The value of x satisfying `|{:(x-a,b,c),(a,x+b,c),(a,b,x+c):}|=0` is

To solve the problem, we need to evaluate the determinant of the given matrix and set it equal to zero. The matrix is: \[ \begin{vmatrix} x - a & b & c \\ a & x + b & c \\ a & b & x + c \end{vmatrix} \] Let's denote this determinant as \( D \). ### Step 1: Write the determinant We can express the determinant \( D \) as follows: \[ D = \begin{vmatrix} x - a & b & c \\ a & x + b & c \\ a & b & x + c \end{vmatrix} \] ### Step 2: Expand the determinant We can use the method of cofactor expansion along the first row to expand the determinant: \[ D = (x - a) \begin{vmatrix} x + b & c \\ b & x + c \end{vmatrix} - b \begin{vmatrix} a & c \\ a & x + c \end{vmatrix} + c \begin{vmatrix} a & x + b \\ a & b \end{vmatrix} \] ### Step 3: Calculate the 2x2 determinants Now, we need to calculate each of the 2x2 determinants: 1. For \( \begin{vmatrix} x + b & c \\ b & x + c \end{vmatrix} \): \[ = (x + b)(x + c) - bc = x^2 + (b + c)x + bc \] 2. For \( \begin{vmatrix} a & c \\ a & x + c \end{vmatrix} \): \[ = a(x + c) - ac = ax \] 3. For \( \begin{vmatrix} a & x + b \\ a & b \end{vmatrix} \): \[ = ab - a(x + b) = ab - ax - ab = -ax \] ### Step 4: Substitute back into the determinant Now substituting these back into \( D \): \[ D = (x - a)(x^2 + (b + c)x + bc) - b(ax) + c(-ax) \] ### Step 5: Simplify the expression Expanding \( D \): \[ D = (x - a)(x^2 + (b + c)x + bc) - abx + c(-ax) \] This simplifies to: \[ D = (x - a)(x^2 + (b + c)x + bc) - (ab + ac)x \] ### Step 6: Set the determinant to zero To find the value of \( x \), we set \( D = 0 \): \[ (x - a)(x^2 + (b + c)x + bc) - (ab + ac)x = 0 \] ### Step 7: Solve the equation This is a polynomial equation in \( x \).
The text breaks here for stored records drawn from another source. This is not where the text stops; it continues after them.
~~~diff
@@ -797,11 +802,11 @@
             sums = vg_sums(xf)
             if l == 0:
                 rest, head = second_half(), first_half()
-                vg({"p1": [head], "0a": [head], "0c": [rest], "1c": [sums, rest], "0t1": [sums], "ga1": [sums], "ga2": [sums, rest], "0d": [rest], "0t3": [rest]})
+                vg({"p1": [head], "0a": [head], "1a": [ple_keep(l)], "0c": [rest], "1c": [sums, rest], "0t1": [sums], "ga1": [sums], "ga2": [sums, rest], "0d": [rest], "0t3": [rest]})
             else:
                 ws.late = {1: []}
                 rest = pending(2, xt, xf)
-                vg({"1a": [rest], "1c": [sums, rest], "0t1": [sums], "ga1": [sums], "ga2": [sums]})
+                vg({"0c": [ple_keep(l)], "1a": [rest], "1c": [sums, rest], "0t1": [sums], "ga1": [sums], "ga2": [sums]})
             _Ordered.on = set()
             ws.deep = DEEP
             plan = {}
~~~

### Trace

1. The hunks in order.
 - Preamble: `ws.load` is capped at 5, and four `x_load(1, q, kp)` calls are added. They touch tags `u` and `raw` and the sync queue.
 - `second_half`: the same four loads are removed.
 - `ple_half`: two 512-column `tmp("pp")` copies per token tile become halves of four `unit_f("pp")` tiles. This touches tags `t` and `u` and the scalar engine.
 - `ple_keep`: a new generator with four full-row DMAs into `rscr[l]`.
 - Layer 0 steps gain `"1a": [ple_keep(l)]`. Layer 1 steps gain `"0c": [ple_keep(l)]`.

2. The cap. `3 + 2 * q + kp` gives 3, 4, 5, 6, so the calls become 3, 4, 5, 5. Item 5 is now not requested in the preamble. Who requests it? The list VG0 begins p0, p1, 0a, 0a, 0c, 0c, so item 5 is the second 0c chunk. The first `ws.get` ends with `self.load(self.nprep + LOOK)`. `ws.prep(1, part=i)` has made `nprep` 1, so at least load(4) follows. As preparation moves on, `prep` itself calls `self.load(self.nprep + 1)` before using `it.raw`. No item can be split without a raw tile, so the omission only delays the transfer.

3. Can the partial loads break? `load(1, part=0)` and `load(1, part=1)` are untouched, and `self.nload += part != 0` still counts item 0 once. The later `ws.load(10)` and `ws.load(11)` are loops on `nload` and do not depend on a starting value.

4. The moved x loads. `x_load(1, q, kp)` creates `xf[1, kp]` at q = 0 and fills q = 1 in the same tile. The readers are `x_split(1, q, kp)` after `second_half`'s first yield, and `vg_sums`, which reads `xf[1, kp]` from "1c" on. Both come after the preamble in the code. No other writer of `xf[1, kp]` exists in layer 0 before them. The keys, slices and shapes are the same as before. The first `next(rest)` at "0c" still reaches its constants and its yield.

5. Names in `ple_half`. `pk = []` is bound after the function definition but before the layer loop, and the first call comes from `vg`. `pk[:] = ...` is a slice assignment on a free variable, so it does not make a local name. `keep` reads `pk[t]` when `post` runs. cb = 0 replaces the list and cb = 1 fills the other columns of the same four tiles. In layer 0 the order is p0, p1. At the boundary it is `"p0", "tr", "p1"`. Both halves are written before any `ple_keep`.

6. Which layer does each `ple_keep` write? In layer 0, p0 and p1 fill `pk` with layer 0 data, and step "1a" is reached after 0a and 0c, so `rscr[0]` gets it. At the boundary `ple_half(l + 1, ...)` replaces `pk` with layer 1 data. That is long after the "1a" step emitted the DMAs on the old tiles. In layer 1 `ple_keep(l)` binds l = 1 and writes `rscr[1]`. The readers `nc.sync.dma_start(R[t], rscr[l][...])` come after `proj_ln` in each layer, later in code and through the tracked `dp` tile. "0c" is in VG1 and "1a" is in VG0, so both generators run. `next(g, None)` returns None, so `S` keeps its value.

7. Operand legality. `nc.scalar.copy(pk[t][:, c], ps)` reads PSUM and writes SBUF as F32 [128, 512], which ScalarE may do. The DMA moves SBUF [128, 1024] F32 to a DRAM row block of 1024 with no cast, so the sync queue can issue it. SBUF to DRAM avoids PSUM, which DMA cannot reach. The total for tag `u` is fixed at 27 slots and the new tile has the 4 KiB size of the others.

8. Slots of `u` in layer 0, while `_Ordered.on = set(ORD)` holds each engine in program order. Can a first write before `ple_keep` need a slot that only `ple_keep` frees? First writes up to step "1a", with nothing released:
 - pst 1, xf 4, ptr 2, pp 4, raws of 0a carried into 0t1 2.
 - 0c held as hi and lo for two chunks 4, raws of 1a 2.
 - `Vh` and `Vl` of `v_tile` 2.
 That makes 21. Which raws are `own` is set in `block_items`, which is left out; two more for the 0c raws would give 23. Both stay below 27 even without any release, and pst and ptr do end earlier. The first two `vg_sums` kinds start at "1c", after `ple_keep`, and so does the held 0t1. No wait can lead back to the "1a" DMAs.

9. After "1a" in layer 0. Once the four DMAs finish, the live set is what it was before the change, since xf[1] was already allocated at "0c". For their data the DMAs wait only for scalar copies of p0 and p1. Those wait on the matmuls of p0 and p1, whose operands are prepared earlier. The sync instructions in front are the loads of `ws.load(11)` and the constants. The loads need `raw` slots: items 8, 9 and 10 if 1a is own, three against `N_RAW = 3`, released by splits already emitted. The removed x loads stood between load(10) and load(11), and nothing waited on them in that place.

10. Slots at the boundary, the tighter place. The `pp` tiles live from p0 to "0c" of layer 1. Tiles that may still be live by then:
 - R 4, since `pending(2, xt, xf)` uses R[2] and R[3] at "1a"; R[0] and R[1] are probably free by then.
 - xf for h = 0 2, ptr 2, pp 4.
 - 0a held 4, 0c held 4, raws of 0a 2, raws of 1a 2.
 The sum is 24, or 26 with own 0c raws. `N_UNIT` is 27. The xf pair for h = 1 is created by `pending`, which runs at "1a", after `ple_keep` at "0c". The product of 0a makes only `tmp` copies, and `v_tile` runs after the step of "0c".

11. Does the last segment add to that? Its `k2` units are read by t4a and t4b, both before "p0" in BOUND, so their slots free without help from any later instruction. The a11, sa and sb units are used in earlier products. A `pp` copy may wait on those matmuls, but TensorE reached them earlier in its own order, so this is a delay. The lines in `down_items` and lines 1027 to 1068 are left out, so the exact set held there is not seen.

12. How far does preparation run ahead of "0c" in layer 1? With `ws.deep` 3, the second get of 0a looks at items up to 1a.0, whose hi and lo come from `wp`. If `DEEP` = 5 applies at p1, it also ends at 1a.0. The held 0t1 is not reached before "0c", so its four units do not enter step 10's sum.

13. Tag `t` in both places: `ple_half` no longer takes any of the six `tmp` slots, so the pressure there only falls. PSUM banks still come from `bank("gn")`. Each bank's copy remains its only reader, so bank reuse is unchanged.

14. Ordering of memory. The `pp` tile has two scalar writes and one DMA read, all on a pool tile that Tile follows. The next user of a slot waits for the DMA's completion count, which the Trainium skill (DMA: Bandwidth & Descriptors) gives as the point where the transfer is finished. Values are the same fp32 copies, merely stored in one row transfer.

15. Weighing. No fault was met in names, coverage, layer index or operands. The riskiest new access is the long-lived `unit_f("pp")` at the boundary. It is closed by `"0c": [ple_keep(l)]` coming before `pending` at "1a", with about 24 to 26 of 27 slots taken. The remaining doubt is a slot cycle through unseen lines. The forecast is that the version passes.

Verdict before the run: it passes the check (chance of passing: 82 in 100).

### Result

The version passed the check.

We can factor or use the quadratic formula to find the roots. ### Step 8: Find the roots The roots of the polynomial will give us the values of \( x \) that satisfy the original determinant equation. ### Final Step: Conclusion The values of \( x \) that satisfy the equation will depend on the coefficients \( a, b, c \).